Chief Magistrate of the Australian Capital Territory
- Incumbent
- Assumed office 13 October 2011
- Appointed by: Simon Corbell
- Preceded by: John Burns

Acting Judge of the Supreme Court of the Australian Capital Territory
- Incumbent
- Assumed office 1 August 2019
- Appointed by: Gordon Ramsay

Magistrate of the Australian Capital Territory
- In office 19 July 2010 – 12 October 2011
- Appointed by: Simon Corbell

Personal details
- Born: United Kingdom
- Children: 4
- Alma mater: University of Sydney
- Occupation: Lawyer Jurist

Military service
- Allegiance: Australia
- Branch/service: Royal Australian Air Force

= Lorraine Walker =

Australian judge

Lorraine Anne Walker is the Chief Magistrate of the Australian Capital Territory and was an Acting Judge of Supreme Court of the Australian Capital Territory.

She was sworn in as a Magistrate on 19 July 2010 and as Chief Magistrate on 13 October 2011. On 1 August 2019, Walker was appointed an Acting Judge of the Supreme Court for 12 months to establish the Territory's Drug and Alcohol Court.

She is the first woman to be appointed Chief Magistrate.

== Early life ==
Walker was born in the United Kingdom. She travelled between the United Kingdom and Australia as a child.

She studied at the University of Sydney.

== Career ==
After graduating, Walker enlisted in the Royal Australian Air Force as a legal officer.

She then worked in the United Kingdom as a prosecutor and defence lawyer.

In 1996, Walker returned to Australia and worked as a partner at Barker Gosling.

She then became a barrister in 2000 practising in the Australian Capital Territory.

Walker has served on the board of the ACT Law Society, the ACT Bar Association and the Canberra Institute of Technology.
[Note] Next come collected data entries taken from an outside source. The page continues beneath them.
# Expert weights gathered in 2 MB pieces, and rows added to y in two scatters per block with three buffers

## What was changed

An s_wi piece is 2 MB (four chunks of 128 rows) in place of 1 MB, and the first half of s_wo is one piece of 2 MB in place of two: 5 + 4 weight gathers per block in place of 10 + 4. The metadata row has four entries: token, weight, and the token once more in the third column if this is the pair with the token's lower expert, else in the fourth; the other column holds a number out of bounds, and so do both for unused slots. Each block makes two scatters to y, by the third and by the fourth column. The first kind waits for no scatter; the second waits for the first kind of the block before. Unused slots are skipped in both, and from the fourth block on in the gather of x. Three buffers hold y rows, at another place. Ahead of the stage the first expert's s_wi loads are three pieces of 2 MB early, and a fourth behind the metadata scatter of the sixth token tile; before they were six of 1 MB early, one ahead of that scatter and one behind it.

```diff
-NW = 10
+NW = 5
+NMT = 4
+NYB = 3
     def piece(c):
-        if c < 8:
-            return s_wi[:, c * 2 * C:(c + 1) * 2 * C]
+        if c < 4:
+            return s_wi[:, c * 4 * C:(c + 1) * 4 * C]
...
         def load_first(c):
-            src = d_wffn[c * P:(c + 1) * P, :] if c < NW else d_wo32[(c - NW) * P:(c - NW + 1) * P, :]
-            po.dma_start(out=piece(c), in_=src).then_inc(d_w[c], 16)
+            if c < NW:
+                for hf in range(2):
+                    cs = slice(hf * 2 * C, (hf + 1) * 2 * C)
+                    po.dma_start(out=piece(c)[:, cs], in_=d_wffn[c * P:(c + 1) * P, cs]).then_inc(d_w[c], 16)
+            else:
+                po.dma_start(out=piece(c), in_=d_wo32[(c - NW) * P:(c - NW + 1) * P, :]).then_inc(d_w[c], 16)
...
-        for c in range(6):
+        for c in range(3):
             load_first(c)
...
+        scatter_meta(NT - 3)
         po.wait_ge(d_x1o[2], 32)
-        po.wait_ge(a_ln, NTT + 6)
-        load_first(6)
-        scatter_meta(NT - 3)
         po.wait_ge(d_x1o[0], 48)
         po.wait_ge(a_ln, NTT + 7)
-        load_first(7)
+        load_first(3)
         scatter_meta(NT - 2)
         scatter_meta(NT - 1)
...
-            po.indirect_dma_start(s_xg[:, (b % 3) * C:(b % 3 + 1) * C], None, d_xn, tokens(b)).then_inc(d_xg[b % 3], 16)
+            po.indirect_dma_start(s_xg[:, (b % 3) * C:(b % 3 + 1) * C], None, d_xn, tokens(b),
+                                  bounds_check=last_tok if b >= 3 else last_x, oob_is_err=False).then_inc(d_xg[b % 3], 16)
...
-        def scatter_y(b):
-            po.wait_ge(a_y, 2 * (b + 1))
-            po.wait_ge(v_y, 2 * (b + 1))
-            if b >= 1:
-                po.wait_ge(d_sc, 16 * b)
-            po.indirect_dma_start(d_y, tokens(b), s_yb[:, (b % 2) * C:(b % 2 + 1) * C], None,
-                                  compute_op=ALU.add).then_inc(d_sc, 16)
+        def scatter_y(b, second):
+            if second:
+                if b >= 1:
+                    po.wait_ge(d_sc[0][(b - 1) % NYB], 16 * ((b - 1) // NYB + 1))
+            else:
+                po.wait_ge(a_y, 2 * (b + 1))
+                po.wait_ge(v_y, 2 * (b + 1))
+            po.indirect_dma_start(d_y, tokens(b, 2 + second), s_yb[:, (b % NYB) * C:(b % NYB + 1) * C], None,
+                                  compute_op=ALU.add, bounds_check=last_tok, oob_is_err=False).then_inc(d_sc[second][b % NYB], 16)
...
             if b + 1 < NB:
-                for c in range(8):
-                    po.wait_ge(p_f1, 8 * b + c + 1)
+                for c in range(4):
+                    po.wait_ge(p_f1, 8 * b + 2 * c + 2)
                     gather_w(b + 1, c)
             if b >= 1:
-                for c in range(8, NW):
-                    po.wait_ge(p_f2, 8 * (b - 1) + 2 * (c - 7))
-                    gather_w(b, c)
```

She has also tutored at the Australian National University.

In 2010, she was appointed to the Magistrates Court. In 2011, she was appointed Chief Magistrate. By virtue of her appointment as Chief Magistrate, she is also the Chief Coroner of the Australian Capital Territory.

In 2019, Walker was appointed to the Supreme Court as an Acting Judge to establish the Territory's Drug and Alcohol Court. As her appointment as an Acting Judge was only for one year, and she continued to formally hold the role of Chief Magistrate. Magistrate Glenn Theakston was appointed as Acting Chief Magistrate during her appointment to the Supreme Court.

== Personal life ==
She has four children and a partner. Her youngest son, Callum, regularly sits on the rugby bench.